驚くべき
まず、バカでも大新聞の社説が書ける、という事例を以下に示す。
麻生氏ナチス発言 撤回で済まない重大さ
何度読み返しても驚くべき発言である。もちろん麻生太郎副総理兼財務相が憲法改正に関連してナチス政権を引き合いに「あの手口、学んだらどうかね」と語った問題だ。麻生氏は1日、ナチスを例示した点を撤回したが、「真意と異なり誤解を招いた」との釈明は無理があり、まるで説得力がない。まず国会できちんと説明するのが最低限の責務だ。
麻生氏の発言は改憲と国防軍の設置などを提言する公益財団法人「国家基本問題研究所」(桜井よしこ理事長)が東京都内で開いた討論会にパネリストとして出席した際のものだ。要約するとこうなる。
戦前のドイツではワイマール憲法という当時、欧州でも先進的な憲法の下で選挙によってヒトラーが出てきた。憲法がよくてもそういうことはある。日本の憲法改正も狂騒の中でやってほしくない。ドイツではある日気づいたらワイマール憲法がナチス憲法に変わっていた。誰も気づかないで変わった。あの手口、学んだらどうかね−−。
「憲法がよくても……」までは間違っているとは思わない。問題はその後だ。「ナチス憲法」とは、実際には憲法ではなくワイマール憲法の機能を事実上停止させ、ナチス独裁体制を確立させた「全権委任法」と呼ばれる法律を指しているとみられる。麻生氏の史実の押さえ方もあいまいだが、この変化が後に戦争とユダヤ人虐殺につながっていったのは指摘するまでもなかろう。
いずれにしても麻生氏はそんな「誰も気づかぬうちに変わった手口」を参考にせよと言っているのだ。そうとしか受け止めようがなく、国際的な常識を著しく欠いた発言というほかない。麻生氏は「喧騒(けんそう)にまぎれて十分な国民的議論のないまま進んでしまったあしき例として挙げた」と弁明しているが、だとすれば言葉を伝える能力自体に疑問を抱く。
憲法改正には冷静な議論を重ねる熟議が必要だと私たちも主張してきたところだ。しかし、麻生氏は討論会で自民党の憲法改正草案は長期間かけてまとめたとも強調している。そうしてできた草案に対し、一時的な狂騒の中で反対してほしくない……本音はそこにあるとみるのも可能である。
米国のユダヤ人人権団体が批判声明を出す一方、野党からは閣僚辞任を求める声も出ている。当然だろう。
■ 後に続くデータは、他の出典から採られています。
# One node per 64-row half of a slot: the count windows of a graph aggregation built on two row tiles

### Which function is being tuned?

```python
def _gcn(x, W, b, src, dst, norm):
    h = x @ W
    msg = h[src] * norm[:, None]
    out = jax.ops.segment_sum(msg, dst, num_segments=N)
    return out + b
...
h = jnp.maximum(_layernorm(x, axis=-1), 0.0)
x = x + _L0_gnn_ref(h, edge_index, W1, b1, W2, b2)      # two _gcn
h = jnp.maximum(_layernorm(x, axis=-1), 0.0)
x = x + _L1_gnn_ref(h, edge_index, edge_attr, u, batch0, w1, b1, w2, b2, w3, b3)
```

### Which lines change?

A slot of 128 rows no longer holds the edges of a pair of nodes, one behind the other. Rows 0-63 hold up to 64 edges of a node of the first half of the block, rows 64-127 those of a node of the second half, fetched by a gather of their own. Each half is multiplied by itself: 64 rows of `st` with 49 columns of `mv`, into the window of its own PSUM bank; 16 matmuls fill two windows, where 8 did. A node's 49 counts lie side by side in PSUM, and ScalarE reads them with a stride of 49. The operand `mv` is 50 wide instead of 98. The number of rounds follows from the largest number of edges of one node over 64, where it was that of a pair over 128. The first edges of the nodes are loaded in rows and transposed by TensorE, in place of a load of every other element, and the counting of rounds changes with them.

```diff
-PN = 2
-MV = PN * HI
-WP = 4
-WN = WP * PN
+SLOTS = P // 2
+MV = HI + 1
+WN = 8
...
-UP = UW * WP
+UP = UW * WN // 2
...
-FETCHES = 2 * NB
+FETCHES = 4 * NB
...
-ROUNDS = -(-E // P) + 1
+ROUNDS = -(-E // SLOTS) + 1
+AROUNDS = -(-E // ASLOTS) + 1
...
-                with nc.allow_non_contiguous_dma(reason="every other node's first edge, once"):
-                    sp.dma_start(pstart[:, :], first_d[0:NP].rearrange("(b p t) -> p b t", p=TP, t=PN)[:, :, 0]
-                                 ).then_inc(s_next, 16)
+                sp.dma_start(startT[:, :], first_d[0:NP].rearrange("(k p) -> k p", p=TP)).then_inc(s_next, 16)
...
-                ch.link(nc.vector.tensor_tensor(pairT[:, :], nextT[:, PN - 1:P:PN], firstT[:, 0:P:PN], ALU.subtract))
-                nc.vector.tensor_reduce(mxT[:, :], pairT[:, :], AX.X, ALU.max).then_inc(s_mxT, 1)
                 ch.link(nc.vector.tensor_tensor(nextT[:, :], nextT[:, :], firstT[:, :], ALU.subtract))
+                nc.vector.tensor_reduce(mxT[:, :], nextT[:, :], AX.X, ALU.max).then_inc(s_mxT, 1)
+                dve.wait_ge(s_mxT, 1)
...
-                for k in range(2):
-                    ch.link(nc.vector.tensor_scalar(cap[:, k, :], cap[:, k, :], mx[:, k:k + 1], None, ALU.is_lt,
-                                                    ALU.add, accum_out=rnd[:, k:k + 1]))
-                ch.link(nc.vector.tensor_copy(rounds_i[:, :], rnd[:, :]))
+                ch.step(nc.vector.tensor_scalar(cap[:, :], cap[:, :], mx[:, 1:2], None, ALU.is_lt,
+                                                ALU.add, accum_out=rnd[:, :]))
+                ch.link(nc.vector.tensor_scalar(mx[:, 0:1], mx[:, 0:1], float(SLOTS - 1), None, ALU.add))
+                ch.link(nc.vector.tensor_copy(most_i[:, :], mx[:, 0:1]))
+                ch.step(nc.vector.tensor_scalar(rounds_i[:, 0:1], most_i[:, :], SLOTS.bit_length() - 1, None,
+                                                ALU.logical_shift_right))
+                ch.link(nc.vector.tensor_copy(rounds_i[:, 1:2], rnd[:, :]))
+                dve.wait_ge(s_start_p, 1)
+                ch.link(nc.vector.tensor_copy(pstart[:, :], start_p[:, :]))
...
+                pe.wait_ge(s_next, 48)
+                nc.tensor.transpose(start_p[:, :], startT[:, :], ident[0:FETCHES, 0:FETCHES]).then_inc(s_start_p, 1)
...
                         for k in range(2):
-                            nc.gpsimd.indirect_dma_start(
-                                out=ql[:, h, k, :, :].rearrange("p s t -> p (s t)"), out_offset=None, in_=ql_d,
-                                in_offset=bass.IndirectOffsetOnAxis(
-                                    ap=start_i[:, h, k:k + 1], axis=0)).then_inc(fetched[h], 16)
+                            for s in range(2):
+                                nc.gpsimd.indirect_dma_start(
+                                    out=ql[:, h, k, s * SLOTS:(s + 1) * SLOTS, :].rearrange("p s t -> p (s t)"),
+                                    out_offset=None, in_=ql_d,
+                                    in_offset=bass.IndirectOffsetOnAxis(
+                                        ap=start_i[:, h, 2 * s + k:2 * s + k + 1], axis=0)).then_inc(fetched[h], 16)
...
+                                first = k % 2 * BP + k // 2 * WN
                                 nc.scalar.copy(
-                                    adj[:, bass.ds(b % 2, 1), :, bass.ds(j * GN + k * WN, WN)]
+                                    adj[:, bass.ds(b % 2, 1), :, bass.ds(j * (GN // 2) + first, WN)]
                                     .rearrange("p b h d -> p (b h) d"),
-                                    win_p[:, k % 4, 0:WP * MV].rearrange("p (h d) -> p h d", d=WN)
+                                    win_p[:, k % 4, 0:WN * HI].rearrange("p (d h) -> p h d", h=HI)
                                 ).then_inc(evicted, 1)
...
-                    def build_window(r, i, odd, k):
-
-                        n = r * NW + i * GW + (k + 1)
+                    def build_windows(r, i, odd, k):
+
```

これまでも再三、麻生氏の発言は物議をかもしてきたが、今回は、先の大戦をどうみるか、安倍政権の歴史認識が問われている折も折だ。「言葉が軽い」というだけでは済まされない。
2日からの臨時国会で麻生氏に対する質疑が必要だ。安倍晋三首相も頬かぶりしている場合ではない。(2013年08月02日 毎日新聞)
「何度読み返しても驚くべき発言である。」とは、いったい何を何度も読み返したのか?
まさかあの、文脈から切り離された「一部分」であるまい。仮にも新聞記者なら当然、すでに報じられている「全文」を読んでいるハズだ。それで、〈「誰も気づかぬうちに変わった手口」を参考にせよと言っているのだ。そうとしか受け止めようがなく〉という結論に達したのであれば、「驚くべき」は、この記事を書いた記者の言語感覚、読解力の欠如こそだ。呑気に他人の「言葉を伝える能力自体に疑問を抱」いている場合ではない。
バカにも新聞の社説を書く自由はあるのかも知れない。しかし厄介なのは、それがいまだ少なからぬ「権威」を持っていることだ。
麻生副総理とイデオロギー的に対立する連中は、この明らかな「曲解」に目を瞑り、「敵」を貶める材料としてニュース=権威を活用する。また、情報リテラシーのない者たちは、がんらい思考することに怠慢なので、発言の真意などもはやどうでもよく、「権威」を表面的に模倣することで何事かを言った気になる。そのくせ「政治家は発言に責任を持つべき」などと、まるで空虚で無責任な紋切り型を口にしながら、庶民=善、国家権力=悪という、己の知性サイズに合った単純な二元論を上書き保存し、「権力者」の揚げ足を取ったことに幼稚な快哉を叫ぶのだ。
そうして大衆の間に、ある傾向の“空気”(塩野七生)が醸成され、動かぬものとなる。これは、いわゆる「従軍慰安婦」問題と同じ構造だ。
こんな下品でくだらないことを、日本の新聞はいまだ性懲りもなくやっているのだ。
我々はこの情報操作にこそ危機感を持つべきであり、怒りの矛先を向けなければならないはずだ。